=== Section Start ===

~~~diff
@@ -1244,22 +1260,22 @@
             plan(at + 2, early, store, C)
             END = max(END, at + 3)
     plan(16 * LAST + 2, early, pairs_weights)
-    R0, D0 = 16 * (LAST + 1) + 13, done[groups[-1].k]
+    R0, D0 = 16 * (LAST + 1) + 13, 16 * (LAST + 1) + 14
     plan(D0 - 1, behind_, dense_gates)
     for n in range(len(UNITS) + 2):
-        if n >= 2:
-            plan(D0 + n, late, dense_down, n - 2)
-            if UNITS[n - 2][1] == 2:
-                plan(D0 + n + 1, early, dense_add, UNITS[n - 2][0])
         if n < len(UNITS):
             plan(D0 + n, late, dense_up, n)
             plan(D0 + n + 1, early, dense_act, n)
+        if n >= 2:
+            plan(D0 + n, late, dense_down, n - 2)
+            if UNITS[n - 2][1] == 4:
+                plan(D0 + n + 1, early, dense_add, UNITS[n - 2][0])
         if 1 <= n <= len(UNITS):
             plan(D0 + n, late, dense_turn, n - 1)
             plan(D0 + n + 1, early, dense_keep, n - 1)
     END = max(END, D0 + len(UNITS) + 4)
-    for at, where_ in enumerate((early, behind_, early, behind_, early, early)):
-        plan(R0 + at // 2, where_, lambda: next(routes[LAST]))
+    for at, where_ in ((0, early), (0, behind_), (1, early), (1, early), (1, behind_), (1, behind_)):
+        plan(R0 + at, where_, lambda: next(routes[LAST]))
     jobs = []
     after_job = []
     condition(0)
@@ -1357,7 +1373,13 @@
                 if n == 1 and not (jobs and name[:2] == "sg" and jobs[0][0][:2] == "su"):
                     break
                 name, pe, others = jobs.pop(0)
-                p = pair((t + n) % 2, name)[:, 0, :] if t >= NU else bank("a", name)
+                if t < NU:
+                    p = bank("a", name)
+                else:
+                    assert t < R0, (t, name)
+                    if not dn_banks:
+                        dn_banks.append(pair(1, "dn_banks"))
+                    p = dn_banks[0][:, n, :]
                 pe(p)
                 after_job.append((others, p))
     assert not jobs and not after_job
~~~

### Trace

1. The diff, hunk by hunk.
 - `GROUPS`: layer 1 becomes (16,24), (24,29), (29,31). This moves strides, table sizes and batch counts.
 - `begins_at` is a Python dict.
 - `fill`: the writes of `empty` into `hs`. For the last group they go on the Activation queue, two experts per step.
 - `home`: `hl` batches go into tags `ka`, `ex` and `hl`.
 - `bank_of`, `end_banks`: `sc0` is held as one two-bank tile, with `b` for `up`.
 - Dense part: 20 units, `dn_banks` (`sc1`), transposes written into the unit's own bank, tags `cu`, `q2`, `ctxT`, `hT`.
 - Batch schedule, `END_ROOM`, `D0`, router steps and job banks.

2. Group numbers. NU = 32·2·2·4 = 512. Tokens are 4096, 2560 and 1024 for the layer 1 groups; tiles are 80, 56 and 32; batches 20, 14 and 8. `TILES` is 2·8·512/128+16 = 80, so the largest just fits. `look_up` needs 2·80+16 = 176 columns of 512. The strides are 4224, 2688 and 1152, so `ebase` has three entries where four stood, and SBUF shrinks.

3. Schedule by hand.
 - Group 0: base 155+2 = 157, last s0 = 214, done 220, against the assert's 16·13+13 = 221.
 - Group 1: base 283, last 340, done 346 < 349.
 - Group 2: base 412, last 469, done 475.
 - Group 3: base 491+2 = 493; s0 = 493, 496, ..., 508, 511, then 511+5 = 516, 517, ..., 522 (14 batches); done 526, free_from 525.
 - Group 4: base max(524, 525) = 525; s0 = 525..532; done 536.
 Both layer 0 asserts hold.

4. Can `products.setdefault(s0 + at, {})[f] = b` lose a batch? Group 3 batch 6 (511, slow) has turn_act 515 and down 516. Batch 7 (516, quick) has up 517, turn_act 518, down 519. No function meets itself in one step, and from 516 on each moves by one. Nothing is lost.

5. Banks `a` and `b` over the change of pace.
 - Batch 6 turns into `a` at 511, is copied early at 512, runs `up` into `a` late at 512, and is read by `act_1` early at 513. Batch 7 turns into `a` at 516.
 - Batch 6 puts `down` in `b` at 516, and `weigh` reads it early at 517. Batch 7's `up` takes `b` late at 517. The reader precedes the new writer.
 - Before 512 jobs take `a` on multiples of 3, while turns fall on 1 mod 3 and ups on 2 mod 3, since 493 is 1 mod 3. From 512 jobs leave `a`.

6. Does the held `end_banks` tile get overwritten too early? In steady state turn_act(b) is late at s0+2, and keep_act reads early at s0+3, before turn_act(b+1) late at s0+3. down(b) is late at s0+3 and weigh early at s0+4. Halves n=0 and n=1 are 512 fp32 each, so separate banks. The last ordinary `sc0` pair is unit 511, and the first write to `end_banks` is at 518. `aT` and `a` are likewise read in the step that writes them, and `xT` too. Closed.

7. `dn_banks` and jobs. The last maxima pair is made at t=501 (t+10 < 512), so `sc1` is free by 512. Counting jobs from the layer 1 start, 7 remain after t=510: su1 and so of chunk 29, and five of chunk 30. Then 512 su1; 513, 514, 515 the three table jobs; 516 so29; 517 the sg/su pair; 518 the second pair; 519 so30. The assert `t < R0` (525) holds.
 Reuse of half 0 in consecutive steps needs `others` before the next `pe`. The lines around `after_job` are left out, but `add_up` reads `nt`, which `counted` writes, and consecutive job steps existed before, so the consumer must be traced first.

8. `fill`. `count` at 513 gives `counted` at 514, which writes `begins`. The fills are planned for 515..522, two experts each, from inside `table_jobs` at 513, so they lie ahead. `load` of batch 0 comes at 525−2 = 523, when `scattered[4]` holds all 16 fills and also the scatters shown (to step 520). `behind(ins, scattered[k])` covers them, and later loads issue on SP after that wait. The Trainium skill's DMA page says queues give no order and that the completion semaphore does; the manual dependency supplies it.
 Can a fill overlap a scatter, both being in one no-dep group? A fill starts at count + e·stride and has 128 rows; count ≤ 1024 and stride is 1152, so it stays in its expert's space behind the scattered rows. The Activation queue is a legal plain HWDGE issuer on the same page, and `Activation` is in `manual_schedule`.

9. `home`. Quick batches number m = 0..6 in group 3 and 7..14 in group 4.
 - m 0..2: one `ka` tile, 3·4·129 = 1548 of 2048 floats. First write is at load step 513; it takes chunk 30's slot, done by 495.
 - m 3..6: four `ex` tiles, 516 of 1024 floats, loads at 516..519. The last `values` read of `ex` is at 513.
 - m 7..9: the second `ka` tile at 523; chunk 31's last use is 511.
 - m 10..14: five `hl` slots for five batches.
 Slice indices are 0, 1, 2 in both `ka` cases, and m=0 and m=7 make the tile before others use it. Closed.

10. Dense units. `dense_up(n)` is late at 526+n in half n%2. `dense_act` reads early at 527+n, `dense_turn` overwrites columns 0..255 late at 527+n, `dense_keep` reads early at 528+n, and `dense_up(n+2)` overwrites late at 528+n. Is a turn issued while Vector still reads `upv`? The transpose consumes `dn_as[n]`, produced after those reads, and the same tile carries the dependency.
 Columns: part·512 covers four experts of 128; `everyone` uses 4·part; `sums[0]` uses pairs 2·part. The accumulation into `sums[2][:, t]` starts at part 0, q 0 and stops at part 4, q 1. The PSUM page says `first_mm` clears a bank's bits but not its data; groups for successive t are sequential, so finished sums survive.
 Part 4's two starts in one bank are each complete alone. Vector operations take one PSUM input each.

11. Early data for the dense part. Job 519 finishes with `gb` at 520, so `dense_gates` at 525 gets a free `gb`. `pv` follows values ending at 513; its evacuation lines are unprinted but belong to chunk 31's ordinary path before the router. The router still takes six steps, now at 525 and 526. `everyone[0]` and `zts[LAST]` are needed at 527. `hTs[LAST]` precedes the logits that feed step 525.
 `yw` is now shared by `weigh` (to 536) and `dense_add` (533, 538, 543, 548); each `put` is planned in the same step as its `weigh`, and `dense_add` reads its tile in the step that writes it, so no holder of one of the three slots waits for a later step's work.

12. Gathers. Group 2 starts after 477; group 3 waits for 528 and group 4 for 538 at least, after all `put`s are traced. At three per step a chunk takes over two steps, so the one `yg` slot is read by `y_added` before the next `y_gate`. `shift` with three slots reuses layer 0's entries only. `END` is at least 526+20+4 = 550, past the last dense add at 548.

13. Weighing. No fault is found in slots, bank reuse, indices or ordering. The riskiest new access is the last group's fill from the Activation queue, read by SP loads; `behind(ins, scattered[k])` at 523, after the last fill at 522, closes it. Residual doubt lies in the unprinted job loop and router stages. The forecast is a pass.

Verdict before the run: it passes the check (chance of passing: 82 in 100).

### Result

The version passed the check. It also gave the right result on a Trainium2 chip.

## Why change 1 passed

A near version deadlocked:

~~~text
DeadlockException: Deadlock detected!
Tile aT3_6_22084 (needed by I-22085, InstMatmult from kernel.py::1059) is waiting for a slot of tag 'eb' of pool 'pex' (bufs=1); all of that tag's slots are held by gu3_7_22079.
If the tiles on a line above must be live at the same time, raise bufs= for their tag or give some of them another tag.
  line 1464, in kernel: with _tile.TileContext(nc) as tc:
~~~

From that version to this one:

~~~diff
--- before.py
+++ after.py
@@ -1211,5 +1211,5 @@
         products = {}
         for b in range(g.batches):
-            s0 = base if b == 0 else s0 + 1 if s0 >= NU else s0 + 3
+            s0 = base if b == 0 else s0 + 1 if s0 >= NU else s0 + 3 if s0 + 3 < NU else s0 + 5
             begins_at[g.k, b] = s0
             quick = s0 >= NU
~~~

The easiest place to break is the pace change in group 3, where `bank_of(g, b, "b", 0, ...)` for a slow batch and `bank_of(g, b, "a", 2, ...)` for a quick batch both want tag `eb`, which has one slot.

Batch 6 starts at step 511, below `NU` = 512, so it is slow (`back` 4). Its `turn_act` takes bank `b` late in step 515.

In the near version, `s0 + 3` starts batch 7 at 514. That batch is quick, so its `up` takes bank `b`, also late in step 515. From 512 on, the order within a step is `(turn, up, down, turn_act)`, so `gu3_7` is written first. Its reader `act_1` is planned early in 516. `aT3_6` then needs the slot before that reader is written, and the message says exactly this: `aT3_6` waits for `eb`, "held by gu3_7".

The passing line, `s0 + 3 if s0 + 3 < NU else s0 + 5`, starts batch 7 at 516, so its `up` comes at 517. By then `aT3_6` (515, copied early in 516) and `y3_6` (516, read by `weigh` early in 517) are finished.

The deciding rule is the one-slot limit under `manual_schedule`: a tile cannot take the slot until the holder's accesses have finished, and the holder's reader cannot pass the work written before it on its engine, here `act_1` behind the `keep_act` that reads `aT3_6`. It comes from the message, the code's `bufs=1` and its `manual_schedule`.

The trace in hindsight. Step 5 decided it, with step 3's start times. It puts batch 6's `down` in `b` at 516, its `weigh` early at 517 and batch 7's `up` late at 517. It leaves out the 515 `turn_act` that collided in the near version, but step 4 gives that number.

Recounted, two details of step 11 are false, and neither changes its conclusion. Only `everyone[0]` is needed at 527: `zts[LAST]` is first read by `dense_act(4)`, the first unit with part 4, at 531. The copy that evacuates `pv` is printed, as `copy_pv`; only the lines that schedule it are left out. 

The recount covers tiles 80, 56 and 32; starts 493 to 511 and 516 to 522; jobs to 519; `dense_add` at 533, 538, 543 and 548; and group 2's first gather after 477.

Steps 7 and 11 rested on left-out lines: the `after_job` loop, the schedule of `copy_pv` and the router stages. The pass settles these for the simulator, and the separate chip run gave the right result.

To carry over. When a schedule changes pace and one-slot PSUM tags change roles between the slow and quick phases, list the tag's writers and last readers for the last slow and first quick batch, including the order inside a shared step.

=== Section End ===

■ **PROMPT**: Your answer should be a single number: how many lines in the data above include "values"?

■ **COMPLETED EXERCISE**: 2